At night, night walkers would stealthily approach the huts, carefully walking backwards so that their footprints pointed away from their destination.

The occupants, including the dogs, would fall into a deep stupor, so that the night walkers could carry out their wicked deeds undisturbed.

Small children were especially attractive to these ghouls, and many became infected with foul diseases. 

Adults, too, did not escape their attentions. The women night walkers had their way with the men of the hut, and their male counterparts paid their vile court to the ladies.

The sleepers only became aware of this the next morning when they awoke feeling weak and powerless in body and limb. Many a 'morning after the night before' must have been blamed on a convenient night walker!

It was chiefly to Bantu witchdoctors that the Hottentots turned for an antidote to these doleful occurrences.

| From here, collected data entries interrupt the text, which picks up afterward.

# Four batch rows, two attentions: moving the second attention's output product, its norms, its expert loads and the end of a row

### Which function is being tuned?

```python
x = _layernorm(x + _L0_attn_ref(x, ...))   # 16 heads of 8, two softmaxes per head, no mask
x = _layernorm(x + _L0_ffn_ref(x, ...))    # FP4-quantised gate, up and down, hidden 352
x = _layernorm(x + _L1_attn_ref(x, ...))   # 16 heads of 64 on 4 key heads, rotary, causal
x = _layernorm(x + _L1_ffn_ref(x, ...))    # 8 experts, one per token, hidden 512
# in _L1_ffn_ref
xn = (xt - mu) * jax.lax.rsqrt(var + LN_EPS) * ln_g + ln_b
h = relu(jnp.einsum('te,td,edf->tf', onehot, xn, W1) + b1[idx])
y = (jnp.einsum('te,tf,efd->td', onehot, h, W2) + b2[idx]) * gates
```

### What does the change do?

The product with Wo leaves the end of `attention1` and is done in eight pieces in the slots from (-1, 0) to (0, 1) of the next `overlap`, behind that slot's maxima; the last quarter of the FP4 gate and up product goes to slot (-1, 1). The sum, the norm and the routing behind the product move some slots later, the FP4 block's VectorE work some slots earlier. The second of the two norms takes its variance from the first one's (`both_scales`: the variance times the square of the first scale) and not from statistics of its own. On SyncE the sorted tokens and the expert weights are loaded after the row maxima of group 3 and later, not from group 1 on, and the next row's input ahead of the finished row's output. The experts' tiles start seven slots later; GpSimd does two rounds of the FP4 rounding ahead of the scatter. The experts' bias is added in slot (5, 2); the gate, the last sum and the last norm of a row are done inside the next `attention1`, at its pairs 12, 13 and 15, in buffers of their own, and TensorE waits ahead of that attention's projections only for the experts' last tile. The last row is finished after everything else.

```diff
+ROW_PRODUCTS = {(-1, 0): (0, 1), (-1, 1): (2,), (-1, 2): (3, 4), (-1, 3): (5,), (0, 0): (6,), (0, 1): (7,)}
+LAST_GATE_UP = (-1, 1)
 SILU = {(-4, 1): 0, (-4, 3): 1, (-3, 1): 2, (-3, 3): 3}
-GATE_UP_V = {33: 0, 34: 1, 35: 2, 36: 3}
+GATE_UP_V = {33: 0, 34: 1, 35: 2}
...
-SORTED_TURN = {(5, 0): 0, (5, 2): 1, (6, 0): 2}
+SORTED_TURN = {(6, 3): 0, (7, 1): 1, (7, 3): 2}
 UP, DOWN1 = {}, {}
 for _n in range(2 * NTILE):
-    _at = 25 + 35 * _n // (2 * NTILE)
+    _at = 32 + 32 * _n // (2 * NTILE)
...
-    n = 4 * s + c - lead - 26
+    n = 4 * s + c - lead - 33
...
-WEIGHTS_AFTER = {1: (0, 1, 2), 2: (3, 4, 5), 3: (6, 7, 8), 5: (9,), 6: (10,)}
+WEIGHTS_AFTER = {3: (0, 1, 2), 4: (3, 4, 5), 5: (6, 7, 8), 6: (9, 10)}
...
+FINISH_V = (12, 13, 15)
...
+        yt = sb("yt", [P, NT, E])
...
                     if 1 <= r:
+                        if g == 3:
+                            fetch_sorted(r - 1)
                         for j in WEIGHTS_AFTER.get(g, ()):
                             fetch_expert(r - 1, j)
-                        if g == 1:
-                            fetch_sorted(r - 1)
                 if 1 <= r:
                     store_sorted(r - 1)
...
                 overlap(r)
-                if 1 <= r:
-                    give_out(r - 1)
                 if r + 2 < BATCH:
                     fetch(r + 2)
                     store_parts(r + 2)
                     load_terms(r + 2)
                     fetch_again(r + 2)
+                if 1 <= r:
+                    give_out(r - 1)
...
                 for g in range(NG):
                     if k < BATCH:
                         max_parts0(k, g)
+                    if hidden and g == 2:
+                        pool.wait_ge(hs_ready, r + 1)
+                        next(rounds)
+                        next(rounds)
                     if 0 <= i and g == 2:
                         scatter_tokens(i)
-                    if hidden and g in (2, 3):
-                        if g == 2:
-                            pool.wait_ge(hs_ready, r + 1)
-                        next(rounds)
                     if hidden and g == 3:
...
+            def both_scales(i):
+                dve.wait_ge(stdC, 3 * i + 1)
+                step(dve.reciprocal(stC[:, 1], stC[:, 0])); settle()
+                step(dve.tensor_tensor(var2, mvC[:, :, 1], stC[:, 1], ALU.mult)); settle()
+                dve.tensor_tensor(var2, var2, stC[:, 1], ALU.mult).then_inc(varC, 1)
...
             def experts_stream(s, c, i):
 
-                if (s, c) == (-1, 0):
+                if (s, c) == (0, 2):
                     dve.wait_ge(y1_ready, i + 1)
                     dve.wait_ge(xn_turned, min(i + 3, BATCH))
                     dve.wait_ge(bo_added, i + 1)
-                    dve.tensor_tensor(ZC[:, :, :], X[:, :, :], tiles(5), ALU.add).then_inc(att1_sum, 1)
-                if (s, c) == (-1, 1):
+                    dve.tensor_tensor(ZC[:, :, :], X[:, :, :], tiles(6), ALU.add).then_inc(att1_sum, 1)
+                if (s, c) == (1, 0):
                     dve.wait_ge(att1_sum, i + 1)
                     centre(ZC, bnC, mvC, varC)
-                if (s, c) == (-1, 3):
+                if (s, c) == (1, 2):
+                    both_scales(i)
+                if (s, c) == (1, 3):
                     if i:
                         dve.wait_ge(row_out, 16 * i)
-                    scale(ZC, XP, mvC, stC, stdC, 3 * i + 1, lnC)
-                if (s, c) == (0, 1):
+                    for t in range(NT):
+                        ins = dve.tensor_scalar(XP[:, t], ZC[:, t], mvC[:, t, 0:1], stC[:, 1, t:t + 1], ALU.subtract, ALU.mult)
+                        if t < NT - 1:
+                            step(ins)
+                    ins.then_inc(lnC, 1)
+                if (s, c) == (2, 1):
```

The cure usually entailed cuts on the skin into which a medicine was rubbed. This caused such an itching and burning whenever a night walker approached that the sleeper was bound to awake before he was molested.

One of the ways to catch a sorcerer was to place a doctored curry at the entrance of the hut. Should a night walker try to enter, and step over the cuury, it 'held' him and he would remain fast until sunrise the next morning.
 
The first person to awake and see him there must remain quite quiet. He must shake the other sleepers very gently without calling them by name; by this they would know all was not well.

The first to speak to the intruder would be the head of the kraal, who was immediately summoned, and this would free the night walker. The punishment was then decided on, and usually painfully carried out.

It was considered dangerous to stand in anyone's shadow as he might have some magic 'medicine' in his body which could be harmful.

Because of this, some Hottentots developed the habit of rising early, when no shadows were yet cast by the sun. In this way, people were supposed to rid themselves of anything harmful which they might have 'picked up' the previous evening, and could transmit to others, if they rose after the sun was high.